- [Assignment]
Word for word, restate every line from the one with "still 1.73 us." through the end of the records below, both included, and add nothing.

Given entries: Begin

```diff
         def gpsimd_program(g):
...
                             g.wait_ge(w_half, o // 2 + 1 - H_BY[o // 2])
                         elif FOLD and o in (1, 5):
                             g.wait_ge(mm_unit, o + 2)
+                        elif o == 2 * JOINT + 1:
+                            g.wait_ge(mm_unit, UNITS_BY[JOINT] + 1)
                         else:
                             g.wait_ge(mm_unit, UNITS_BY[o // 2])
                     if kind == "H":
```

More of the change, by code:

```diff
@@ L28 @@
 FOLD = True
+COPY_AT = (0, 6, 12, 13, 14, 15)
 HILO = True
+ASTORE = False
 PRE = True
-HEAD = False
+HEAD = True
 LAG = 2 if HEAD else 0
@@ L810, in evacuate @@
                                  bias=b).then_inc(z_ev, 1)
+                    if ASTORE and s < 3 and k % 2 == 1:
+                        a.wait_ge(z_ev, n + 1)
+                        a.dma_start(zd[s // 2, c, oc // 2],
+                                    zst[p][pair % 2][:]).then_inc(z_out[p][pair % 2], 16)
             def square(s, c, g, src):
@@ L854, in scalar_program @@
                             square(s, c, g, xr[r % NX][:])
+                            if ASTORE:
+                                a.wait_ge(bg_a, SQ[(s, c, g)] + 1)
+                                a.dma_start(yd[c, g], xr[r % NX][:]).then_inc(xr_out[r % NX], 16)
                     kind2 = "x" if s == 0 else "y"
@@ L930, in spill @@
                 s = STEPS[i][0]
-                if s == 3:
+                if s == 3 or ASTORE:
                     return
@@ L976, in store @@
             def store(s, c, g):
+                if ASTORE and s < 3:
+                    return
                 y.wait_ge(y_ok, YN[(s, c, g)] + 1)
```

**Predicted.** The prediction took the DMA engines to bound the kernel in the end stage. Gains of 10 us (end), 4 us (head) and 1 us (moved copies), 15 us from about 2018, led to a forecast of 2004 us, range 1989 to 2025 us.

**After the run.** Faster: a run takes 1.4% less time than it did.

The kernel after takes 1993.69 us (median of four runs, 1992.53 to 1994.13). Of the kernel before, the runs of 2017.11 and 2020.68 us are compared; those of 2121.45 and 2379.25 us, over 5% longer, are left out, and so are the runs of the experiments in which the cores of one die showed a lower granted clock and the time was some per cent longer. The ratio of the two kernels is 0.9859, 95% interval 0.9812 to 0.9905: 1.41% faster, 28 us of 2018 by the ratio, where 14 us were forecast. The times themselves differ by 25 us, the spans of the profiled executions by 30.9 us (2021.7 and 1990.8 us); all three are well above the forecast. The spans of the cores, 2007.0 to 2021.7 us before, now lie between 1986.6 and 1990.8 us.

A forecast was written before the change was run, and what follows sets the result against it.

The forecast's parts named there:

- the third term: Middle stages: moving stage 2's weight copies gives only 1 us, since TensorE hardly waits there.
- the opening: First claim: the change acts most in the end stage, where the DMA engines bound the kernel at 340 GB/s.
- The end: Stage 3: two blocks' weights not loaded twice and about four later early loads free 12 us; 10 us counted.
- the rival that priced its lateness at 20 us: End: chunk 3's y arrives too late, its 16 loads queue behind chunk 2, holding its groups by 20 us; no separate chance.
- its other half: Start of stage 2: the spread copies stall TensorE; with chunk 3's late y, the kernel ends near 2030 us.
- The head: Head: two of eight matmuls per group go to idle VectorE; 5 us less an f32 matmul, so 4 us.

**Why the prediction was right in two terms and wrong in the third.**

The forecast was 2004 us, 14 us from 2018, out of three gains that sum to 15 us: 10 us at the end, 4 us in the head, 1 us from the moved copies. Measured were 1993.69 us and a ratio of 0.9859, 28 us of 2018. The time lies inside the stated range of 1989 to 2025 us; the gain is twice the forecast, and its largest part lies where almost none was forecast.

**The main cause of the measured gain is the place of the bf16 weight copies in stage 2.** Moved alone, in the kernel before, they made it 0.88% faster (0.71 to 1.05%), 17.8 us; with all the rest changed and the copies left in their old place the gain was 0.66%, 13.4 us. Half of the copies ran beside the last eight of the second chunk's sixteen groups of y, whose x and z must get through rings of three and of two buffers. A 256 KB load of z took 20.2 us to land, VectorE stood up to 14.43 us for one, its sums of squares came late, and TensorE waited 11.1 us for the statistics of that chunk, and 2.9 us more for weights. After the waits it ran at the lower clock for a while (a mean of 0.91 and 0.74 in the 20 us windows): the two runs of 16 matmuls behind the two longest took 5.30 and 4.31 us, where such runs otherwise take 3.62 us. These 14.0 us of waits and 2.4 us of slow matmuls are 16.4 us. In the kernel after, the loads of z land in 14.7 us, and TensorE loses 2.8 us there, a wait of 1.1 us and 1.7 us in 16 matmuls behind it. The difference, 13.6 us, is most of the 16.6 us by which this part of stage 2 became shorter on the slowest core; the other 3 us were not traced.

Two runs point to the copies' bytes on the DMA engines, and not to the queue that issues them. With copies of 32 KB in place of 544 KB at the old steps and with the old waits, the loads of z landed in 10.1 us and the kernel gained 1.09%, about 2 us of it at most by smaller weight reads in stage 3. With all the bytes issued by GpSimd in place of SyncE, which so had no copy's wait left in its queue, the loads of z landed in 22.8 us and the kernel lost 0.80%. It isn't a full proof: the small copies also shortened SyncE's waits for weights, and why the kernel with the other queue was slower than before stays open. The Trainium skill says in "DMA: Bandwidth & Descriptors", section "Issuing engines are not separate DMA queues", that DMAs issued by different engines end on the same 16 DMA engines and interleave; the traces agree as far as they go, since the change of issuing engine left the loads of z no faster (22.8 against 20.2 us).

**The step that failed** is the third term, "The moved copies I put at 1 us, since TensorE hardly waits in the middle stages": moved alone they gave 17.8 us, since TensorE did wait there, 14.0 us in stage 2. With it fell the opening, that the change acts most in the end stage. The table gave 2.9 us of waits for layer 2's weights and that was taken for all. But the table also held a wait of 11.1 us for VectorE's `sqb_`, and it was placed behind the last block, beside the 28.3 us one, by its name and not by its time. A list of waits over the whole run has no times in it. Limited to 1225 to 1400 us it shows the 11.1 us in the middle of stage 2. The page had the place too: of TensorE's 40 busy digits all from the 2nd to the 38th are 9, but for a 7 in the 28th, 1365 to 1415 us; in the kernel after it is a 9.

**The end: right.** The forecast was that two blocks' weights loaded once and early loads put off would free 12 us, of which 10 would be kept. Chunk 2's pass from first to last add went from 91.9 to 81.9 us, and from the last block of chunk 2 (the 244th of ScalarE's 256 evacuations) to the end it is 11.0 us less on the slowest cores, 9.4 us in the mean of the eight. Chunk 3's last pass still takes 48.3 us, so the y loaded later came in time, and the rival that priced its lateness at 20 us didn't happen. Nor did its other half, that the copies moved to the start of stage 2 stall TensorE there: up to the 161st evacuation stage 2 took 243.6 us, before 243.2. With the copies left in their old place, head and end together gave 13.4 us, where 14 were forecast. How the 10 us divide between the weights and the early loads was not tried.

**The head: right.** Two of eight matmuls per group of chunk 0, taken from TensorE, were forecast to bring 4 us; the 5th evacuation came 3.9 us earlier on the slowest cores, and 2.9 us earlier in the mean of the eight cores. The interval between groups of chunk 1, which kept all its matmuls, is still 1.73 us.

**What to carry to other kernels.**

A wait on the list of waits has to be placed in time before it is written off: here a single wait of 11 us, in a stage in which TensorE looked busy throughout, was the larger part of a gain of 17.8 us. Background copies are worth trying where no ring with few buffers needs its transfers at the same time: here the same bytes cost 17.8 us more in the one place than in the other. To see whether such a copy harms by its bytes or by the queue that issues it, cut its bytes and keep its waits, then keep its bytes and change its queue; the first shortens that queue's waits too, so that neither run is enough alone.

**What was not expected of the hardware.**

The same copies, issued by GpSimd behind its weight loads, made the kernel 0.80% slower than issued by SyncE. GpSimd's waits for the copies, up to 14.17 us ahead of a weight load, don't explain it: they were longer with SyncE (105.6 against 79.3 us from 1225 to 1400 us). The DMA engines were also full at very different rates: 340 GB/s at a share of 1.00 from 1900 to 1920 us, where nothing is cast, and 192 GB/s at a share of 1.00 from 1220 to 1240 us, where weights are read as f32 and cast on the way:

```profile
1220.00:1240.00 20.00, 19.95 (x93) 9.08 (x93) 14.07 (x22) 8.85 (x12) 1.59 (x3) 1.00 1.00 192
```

Given entries: End

- [Problem solution]
**The head: right.** Two of eight matmuls per group of chunk 0, taken from TensorE, were forecast to bring 4 us; the 5th evacuation came 3.9 us earlier on the slowest cores, and 2.9 us earlier in the mean of the eight cores. The interval between groups of chunk 1, which kept all its matmuls, is still 1.73 us.

**What to carry to other kernels.**

A wait on the list of waits has to be placed in time before it is written off: here a single wait of 11 us, in a stage in which TensorE looked busy throughout, was the larger part of a gain of 17.8 us. Background copies are worth trying where no ring with few buffers needs its transfers at the same time: here the same bytes cost 17.8 us more in the one place than in the other. To see whether such a copy harms by its bytes or by the queue that issues it, cut its bytes and keep its waits, then keep its bytes and change its queue; the first shortens that queue's waits too, so that neither run is enough alone.

**What was not expected of the hardware.**

The same copies, issued by GpSimd behind its weight loads, made the kernel 0.80% slower than issued by SyncE. GpSimd's waits for the copies, up to 14.17 us ahead of a weight load, don't explain it: they were longer with SyncE (105.6 against 79.3 us from 1225 to 1400 us). The DMA engines were also full at very different rates: 340 GB/s at a share of 1.00 from 1900 to 1920 us, where nothing is cast, and 192 GB/s at a share of 1.00 from 1220 to 1240 us, where weights are read as f32 and cast on the way:

```profile
1220.00:1240.00 20.00, 19.95 (x93) 9.08 (x93) 14.07 (x22) 8.85 (x12) 1.59 (x3) 1.00 1.00 192
```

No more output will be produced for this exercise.